Over it


I've realised so much in the last few days. One thing is the latest near breakdown I'm sort of having. Okay, so that doesn't make a lot if sense.
Basically since my last botched hospital attempt I've been on a tightrope, desperately trying to keep my balance. Lately I've realised that I've been falling for a couple of weeks. Falling hopelessly into yet another black hole.

Then there's the part where I tried to pretend everything is fine. I put on the smile and say "sure you can stay here!" instead of really saying "I'm feeling like shit and can't cope with people here right now". I guess I worry that my friend won't understand. It doesn't matter if I'm not feeling well, as long as they are happy.
Now I wonder if they really are happy if I'm breaking apart?
Do they notice?

There is such a sweetness in escaping reality. If only I could escape it permanently! Oh, right, because that's not allowed. I seem to always forget that little part.

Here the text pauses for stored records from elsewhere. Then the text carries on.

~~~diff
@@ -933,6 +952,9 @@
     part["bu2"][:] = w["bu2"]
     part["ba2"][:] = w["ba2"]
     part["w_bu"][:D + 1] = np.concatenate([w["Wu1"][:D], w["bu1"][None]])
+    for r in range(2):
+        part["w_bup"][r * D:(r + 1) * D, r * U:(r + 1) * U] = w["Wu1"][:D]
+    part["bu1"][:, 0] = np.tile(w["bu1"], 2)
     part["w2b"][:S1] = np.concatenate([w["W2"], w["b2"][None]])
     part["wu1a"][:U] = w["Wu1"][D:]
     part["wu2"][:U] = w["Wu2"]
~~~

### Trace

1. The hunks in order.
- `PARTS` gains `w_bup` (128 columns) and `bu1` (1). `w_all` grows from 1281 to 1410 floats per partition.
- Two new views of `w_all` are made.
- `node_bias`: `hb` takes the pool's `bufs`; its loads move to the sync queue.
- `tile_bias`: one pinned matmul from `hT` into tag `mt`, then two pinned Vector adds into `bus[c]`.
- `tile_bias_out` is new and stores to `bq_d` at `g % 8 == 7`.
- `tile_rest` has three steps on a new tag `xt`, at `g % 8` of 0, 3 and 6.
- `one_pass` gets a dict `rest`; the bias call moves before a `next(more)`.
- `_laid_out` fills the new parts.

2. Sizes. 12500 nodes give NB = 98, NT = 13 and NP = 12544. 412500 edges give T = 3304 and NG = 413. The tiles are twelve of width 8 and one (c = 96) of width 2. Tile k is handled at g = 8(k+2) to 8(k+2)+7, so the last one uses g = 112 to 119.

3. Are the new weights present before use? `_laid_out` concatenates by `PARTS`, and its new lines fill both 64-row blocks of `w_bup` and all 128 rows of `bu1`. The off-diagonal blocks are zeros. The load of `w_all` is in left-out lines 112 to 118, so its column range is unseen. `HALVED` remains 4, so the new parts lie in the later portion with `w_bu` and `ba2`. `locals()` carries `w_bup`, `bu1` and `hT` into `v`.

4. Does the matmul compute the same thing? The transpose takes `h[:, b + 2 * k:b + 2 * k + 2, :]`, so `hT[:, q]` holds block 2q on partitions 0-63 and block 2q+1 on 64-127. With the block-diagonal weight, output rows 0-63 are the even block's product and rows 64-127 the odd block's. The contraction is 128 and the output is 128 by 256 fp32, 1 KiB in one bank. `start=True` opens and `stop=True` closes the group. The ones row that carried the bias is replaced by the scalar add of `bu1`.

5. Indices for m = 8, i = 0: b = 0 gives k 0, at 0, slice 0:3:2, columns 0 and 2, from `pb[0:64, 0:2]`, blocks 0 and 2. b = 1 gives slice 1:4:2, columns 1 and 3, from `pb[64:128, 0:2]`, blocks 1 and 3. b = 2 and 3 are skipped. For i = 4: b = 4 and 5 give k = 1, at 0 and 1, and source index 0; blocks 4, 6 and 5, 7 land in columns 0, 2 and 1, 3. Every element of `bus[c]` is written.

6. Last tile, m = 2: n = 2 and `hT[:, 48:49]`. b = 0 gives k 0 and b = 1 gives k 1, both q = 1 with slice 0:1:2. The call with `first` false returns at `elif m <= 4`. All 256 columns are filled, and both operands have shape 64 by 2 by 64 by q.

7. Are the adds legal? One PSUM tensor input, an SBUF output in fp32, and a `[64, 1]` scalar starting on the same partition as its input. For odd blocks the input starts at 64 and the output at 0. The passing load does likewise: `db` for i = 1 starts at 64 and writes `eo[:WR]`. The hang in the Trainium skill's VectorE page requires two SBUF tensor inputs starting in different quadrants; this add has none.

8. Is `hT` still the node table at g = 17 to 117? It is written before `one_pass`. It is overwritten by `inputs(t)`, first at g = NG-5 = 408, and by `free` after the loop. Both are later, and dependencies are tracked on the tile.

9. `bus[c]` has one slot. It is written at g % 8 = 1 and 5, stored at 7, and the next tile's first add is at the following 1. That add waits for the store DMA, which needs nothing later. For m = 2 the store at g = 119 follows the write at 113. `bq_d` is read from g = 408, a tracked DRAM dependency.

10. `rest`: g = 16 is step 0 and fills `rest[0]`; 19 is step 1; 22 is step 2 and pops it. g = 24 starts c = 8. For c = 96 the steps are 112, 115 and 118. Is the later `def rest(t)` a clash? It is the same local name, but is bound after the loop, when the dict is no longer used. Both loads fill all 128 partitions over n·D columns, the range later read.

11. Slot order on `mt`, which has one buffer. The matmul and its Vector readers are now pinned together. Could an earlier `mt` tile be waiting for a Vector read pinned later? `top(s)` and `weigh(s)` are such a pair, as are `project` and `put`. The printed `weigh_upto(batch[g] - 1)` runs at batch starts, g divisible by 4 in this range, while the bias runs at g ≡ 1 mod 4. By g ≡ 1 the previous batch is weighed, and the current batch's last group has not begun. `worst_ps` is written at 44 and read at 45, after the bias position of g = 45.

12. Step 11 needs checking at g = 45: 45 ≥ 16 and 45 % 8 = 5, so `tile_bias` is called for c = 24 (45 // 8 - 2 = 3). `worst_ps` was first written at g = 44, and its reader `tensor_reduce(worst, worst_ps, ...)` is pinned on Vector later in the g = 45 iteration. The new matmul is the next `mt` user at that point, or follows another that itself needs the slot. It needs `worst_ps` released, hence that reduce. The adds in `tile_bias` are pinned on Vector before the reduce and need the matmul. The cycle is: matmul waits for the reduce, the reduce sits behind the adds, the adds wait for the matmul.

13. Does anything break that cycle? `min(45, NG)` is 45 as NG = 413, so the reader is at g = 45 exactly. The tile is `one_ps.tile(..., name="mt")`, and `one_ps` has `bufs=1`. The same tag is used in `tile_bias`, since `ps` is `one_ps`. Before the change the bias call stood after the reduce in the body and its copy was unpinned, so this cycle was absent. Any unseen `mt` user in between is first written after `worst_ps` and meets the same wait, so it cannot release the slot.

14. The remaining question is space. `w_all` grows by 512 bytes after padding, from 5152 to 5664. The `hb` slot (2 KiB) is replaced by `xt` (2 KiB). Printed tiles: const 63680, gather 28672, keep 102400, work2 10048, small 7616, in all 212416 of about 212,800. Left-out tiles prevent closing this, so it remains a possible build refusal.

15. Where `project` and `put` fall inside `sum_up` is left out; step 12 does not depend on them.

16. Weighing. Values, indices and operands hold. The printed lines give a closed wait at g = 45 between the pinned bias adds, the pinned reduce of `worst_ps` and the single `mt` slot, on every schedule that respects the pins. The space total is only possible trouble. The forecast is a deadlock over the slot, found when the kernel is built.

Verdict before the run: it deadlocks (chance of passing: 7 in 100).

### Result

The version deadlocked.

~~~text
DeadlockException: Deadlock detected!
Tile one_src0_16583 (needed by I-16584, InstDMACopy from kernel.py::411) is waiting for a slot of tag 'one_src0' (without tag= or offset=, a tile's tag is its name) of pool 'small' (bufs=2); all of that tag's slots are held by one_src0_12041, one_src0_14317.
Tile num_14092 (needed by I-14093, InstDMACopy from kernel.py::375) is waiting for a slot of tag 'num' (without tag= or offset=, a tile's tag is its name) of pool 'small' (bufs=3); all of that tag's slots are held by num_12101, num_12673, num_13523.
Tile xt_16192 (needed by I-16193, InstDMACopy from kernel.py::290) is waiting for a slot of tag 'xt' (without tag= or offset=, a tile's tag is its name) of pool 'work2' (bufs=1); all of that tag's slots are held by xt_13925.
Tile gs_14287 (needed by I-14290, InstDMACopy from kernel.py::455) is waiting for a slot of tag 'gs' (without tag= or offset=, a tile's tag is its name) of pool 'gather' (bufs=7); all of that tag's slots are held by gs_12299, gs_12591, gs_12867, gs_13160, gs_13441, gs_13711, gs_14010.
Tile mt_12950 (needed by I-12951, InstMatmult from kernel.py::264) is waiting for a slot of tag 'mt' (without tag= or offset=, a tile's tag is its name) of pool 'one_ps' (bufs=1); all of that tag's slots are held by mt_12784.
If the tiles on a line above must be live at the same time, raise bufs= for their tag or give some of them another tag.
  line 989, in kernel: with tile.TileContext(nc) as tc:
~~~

Anyway, I guess I have to suck it up and find some way of dealing with all this. Well, at least finding a way to tell my friend that I need her to stay with someone else while up here. I'm struggling with not having my space. I'm totally not coping with anything right now. In fact I'm very close to driving myself to hospital... Or doing something else. I guess another few weeks in a psych ward wouldn't be so bad. I hope. Maybe?